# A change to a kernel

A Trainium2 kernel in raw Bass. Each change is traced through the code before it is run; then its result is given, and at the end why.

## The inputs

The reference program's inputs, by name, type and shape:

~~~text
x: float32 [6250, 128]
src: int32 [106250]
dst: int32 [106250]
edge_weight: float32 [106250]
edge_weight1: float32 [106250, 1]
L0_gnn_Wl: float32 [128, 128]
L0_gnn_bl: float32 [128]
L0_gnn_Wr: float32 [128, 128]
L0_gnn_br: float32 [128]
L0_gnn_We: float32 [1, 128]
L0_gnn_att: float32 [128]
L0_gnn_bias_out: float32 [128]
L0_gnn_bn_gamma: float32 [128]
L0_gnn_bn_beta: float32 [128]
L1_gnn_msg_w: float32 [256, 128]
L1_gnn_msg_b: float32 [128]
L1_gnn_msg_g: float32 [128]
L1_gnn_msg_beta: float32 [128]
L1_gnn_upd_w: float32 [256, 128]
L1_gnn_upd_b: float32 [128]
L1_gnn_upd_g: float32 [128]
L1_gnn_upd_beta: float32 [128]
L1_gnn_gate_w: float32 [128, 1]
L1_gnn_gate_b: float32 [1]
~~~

EXERCISE |
Provide nothing but the number of lines in the material above in which the string "inputs" is found.

OUTPUT OF THE EXERCISE |
2